— Computer & Engineering Sciences for Nonproliferation
February 8, 2021
- TA1 thrust coordination meeting, led by Paul Wilson (UW)
January 12, 2021
- Aurora Clark (WSU), “The Shape of Data in Chemistry” and from Dr. Karl Pazdernik on “Microstructural feature characterization of LiAlO2 pellets by deep learning and statistical methods”
December 14, 2020
- Tenzing Joshi (LBL), “Machine Learning Methods for Radiological Anomaly Detection and Identification”
November 10, 2020
- Robert Nowak (UW), “Generalized Chernoff Sampling: From Optimal Sensor Selection to Training Deep Neural Nets”
- Jonathan Rogers (GT), “Time-Optimal Resource Allocation and Planning Algorithms for Multi-UAV Radiological Search”
August 6, 2020
- Jon How (MIT), “Active Reward Learning for Co-Robotic Vision Based Exploration in Bandwidth Limited Environments”

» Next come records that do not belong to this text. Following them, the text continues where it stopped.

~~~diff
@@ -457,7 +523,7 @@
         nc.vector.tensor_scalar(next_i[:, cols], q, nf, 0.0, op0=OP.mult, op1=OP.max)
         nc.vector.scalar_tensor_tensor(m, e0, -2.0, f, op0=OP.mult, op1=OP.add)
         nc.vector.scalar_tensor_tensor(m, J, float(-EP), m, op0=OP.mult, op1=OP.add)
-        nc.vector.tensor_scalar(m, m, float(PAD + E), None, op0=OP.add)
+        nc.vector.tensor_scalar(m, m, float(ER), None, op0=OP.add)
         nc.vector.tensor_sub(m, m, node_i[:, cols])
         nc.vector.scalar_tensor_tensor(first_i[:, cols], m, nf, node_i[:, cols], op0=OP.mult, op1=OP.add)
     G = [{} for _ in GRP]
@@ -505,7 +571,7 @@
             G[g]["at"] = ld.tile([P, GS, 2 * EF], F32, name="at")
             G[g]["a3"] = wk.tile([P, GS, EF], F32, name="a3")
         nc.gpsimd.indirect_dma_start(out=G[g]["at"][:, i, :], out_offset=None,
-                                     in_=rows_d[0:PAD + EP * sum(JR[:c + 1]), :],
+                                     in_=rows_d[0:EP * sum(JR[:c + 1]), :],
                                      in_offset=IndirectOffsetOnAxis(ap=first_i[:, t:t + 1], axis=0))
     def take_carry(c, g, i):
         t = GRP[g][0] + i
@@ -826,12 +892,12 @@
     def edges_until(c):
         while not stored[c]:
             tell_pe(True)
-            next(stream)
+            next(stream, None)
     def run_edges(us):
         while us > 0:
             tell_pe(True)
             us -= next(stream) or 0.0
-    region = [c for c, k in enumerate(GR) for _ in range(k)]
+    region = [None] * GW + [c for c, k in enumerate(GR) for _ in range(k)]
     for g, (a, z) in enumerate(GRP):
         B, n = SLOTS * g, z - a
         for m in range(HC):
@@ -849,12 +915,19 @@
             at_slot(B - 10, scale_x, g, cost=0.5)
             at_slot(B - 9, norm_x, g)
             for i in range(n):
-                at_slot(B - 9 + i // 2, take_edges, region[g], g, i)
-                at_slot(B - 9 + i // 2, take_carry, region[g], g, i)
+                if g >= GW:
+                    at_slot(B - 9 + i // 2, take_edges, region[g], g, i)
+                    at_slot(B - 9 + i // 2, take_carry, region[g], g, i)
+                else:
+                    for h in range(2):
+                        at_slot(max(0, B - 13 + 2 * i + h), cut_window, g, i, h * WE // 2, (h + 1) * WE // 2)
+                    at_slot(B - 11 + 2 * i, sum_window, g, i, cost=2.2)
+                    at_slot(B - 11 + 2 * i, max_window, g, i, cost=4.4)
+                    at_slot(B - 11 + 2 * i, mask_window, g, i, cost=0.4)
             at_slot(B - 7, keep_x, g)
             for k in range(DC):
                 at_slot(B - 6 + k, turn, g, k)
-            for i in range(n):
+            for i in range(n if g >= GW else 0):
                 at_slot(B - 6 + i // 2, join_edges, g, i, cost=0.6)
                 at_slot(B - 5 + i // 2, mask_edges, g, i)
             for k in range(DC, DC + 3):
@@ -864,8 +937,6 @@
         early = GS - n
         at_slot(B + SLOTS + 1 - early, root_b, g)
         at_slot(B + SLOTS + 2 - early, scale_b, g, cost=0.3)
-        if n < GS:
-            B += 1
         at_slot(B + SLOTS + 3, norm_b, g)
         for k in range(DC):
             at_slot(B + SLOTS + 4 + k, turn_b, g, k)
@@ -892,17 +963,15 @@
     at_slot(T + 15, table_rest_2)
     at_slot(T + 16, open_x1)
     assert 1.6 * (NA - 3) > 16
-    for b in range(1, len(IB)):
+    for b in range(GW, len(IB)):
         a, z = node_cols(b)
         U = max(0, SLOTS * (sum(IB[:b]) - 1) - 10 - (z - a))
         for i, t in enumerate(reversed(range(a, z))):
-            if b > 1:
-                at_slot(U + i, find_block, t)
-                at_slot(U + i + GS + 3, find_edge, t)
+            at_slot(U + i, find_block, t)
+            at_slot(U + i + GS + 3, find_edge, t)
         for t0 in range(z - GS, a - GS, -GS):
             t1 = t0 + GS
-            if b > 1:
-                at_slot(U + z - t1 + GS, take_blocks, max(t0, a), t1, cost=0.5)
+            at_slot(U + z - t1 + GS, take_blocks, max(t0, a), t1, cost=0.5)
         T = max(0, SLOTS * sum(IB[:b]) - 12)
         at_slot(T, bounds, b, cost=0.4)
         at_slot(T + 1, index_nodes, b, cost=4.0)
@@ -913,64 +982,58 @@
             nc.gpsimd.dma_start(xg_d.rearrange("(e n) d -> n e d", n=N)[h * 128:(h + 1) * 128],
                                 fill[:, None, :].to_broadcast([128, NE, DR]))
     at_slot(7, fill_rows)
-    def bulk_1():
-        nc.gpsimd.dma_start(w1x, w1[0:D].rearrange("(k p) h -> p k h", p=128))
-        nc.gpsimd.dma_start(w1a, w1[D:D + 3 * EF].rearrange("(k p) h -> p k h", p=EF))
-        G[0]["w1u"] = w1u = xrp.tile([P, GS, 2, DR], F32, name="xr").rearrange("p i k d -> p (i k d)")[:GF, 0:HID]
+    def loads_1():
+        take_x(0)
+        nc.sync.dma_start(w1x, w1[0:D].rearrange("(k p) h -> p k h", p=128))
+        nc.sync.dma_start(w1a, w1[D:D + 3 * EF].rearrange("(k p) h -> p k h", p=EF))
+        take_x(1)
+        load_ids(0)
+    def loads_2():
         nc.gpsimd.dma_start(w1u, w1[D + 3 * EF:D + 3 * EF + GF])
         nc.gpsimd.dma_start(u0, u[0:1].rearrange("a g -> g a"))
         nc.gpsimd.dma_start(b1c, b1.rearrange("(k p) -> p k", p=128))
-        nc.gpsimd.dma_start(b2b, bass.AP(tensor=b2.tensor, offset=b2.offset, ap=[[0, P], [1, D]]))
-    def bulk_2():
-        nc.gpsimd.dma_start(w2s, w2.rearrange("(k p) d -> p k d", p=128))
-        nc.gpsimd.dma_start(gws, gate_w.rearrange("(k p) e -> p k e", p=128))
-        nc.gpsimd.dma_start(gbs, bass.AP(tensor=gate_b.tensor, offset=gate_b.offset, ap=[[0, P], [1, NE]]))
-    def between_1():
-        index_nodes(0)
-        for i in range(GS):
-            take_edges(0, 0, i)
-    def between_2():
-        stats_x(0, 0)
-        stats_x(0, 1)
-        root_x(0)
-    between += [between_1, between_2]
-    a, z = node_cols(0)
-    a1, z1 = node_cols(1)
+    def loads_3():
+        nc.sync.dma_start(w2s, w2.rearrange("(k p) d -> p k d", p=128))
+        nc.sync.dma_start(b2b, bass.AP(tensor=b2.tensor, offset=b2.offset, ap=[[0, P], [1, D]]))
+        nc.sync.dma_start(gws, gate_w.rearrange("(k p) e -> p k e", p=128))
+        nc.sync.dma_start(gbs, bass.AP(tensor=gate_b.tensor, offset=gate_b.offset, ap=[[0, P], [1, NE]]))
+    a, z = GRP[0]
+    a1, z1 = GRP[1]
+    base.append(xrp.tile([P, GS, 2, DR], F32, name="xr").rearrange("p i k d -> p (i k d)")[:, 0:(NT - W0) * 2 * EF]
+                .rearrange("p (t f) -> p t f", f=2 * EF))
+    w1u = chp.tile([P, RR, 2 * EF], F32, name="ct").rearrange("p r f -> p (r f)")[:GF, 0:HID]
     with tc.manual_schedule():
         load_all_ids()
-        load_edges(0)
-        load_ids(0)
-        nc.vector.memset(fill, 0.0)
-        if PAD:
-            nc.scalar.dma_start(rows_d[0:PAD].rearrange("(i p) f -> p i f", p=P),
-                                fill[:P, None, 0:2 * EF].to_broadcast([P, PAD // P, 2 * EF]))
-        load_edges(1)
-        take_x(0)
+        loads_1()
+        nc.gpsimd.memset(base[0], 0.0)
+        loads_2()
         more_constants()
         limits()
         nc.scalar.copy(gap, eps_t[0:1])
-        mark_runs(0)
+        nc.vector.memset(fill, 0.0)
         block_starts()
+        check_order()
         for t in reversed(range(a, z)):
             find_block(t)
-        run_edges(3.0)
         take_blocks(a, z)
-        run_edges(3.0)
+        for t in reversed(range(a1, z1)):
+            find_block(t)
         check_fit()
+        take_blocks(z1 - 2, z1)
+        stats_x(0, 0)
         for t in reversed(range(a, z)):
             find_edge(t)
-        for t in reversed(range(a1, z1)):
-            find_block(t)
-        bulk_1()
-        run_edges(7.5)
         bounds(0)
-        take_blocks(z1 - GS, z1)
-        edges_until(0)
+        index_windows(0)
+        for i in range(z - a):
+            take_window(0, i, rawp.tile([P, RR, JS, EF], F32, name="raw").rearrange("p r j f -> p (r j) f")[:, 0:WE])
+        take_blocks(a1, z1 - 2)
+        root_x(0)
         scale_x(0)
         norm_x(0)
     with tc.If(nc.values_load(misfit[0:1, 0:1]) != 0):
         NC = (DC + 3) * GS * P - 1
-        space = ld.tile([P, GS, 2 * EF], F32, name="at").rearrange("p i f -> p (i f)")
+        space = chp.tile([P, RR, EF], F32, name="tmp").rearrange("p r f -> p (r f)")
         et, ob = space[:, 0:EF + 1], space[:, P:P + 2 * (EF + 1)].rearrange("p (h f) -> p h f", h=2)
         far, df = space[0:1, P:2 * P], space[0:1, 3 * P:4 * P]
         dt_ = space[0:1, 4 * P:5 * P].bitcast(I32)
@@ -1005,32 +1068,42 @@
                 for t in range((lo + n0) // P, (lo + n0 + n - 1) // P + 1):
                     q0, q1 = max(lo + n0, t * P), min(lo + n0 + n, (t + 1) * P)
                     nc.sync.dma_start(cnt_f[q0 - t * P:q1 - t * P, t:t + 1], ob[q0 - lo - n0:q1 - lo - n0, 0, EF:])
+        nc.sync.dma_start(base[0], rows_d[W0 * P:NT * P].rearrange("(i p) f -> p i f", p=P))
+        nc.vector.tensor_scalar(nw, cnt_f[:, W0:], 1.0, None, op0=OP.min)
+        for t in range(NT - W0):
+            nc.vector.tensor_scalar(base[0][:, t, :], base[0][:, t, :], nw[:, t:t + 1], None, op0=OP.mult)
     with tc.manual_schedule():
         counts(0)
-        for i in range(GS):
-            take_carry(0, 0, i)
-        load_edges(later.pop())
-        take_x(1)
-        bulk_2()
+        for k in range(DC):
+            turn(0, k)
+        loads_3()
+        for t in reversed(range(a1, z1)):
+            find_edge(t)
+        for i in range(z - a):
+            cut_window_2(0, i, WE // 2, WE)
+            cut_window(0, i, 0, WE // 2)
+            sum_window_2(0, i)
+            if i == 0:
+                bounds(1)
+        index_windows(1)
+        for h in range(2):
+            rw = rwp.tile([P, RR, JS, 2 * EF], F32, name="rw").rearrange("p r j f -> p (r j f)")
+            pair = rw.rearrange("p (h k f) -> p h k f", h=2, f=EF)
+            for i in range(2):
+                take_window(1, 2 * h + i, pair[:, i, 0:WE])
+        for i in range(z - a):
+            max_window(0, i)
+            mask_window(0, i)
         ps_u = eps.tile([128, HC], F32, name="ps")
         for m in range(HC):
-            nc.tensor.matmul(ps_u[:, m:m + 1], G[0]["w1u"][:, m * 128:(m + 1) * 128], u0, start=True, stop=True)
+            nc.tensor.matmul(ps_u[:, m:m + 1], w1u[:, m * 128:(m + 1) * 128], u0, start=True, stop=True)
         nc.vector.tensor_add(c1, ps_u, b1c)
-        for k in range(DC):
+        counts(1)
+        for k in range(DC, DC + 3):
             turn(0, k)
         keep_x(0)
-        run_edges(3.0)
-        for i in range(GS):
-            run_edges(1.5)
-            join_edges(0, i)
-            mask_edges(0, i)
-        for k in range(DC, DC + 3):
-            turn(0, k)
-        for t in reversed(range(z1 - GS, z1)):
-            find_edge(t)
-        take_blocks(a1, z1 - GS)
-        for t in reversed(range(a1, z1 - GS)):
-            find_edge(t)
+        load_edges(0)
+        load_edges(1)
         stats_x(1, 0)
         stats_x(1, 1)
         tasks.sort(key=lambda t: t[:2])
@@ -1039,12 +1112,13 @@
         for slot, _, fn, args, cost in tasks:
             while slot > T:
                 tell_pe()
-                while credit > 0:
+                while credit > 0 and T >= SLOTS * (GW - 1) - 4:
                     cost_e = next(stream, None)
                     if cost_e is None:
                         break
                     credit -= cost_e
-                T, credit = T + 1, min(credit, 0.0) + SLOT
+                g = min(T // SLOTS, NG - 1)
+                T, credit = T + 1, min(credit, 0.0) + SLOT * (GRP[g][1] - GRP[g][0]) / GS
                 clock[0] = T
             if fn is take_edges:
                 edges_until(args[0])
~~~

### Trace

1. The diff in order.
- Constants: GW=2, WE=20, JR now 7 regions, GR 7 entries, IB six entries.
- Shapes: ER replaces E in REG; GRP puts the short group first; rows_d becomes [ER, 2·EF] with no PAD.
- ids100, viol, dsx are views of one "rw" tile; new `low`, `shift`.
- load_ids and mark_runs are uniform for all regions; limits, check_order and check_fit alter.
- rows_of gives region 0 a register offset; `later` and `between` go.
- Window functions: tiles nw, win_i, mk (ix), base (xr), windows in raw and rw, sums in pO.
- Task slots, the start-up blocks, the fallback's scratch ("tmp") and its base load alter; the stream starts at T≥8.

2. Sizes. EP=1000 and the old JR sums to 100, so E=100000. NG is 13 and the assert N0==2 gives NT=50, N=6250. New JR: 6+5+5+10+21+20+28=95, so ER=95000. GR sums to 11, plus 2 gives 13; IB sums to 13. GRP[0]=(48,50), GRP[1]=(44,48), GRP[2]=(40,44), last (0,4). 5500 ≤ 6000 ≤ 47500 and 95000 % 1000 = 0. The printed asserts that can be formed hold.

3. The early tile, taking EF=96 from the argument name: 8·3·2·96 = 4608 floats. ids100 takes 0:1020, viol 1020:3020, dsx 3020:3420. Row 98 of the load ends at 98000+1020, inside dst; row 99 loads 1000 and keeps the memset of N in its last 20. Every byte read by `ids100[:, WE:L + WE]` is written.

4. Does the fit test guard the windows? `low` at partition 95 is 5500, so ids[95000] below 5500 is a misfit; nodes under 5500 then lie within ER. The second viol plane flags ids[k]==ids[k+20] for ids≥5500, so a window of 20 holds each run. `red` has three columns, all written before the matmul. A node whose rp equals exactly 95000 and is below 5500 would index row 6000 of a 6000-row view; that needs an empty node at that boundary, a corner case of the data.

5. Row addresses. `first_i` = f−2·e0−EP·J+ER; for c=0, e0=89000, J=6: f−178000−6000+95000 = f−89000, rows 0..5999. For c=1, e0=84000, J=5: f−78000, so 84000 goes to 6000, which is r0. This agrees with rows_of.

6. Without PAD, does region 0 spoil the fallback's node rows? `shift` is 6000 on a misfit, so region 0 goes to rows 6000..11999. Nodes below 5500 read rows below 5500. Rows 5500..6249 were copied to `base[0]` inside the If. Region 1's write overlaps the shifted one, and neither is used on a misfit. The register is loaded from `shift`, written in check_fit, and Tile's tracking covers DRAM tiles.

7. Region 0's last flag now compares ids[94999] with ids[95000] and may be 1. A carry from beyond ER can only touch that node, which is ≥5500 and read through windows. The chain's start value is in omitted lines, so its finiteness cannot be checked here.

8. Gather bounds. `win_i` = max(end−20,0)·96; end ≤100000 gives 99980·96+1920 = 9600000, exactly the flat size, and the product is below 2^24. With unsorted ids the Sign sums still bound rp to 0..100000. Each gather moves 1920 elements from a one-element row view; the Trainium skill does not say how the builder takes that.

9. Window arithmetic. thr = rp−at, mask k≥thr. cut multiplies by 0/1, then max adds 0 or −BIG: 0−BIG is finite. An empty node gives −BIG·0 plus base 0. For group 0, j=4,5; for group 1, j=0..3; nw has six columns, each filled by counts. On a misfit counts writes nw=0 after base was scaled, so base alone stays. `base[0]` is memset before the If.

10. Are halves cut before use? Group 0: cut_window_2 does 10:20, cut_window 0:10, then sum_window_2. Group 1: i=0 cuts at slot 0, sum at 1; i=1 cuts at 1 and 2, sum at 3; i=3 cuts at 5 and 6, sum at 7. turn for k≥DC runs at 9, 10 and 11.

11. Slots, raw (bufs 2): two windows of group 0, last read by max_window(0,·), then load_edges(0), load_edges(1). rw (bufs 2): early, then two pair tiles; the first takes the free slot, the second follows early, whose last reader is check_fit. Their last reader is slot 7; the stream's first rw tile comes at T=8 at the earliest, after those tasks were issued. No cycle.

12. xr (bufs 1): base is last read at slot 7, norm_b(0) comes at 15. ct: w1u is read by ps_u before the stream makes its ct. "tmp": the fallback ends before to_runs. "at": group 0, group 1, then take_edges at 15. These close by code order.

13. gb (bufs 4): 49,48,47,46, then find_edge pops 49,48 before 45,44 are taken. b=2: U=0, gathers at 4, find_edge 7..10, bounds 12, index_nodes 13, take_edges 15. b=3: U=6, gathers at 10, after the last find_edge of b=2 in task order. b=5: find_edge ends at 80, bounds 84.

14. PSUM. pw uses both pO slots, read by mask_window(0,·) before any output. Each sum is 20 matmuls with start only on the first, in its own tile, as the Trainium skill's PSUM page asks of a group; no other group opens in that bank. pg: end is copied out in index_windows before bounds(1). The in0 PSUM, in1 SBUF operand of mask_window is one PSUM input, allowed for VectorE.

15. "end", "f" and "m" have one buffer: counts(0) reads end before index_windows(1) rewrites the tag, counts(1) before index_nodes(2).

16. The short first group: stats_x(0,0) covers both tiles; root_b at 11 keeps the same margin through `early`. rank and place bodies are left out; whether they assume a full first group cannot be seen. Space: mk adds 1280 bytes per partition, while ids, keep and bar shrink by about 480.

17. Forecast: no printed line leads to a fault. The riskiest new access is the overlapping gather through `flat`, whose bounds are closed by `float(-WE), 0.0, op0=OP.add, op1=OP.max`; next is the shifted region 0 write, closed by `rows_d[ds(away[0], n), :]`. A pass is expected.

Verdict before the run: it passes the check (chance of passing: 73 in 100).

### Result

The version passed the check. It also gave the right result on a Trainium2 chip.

Abstract: Efficient robotic exploration in novel environments requires a human-in-the-loop who understands the mission objectives. Communication bandwidth constraints necessitate that the human-robot team make intelligent communication decisions regarding what information to send and receive during the mission. In this online variant of the active learning problem, we find that typical information-theoretic heuristics to active learning are not optimal. Instead, a novel heuristic based on minimizing planning-regret enables the robot explorer to choose questions that better help it to identify the highest reward trajectories. When using this heuristic as part of the solution to the newly presented co-robotic exploration POMDP, the robot is able to collect up to 17% more mission reward than with the next-best heuristic.
June 4, 2020
- Larry Carin (Duke), “Continual learning with neural networks for sensor-based monitoring”
Abstract: Naively trained neural networks tend to experience catastrophic forgetting in sequential task settings, where data from previous tasks are unavailable. A principled Bayesian nonparametric approach is developed, letting the data determine how much to expand the model complexity over time. We pair this with a factorization of the neural network’s weight matrices. The effectiveness of this method is demonstrated on several continual learning benchmarks.
- Pavel Tsvetkov (TAMU), “Multi-modal global surveillance using cube satellite platforms – problem definition and application feasibility”
Abstract: The talk will update on the current status of our efforts to develop an on-demand capabilities for characterization of localized developments on the earth surface, subsurface and within atmosphere. The use of orbital survey methods offers access options for any location in 3D from subsurface up to upper atmosphere, continuously and over discrete periods of interest. The project is a synthesis of high TRL observational platforms (cube satellites) with lower TRL sensors and predictive methods including fusion and machine learning to yield a robust multi-modal surveillance and prediction capability. This is the collaboration that is progressing together with experts from Sandia and BNL.
May 7, 2020
- John Fisher (MIT), “Optimal experiment design with bounded rewards”
Abstract: Information-based sensor planning subject to resource constraints can be formulated as a Bayesian optimal experimental design (BOED) problem. However, practical implementations of BOED generally rely on costly estimates of information measures or computationally efficient proxies, but which eliminate performance guarantees. We present an approach that utilizes iterative bound refinement on mutual information (MI) while preserving performance guarantees. The resulting method explicitly incorporates a tradeoff between computational resource expenditures with the quality of the information reward.
- Al Hero (UM), “Spectral unmixing and prediction with generative probabilistic graphical models”
Abstract: Probabilistic graphical modeling is a general strategy for learning about the hidden structure of observational data that has the benefit of interpretabality in terms of a few simple latent variables that form a generative mechanism of the data. We illustrate the flexibility and power of this machine learning approach for applications including nuclear spectral unmixing, nuclear unfolding, and spatio-temporal event prediction.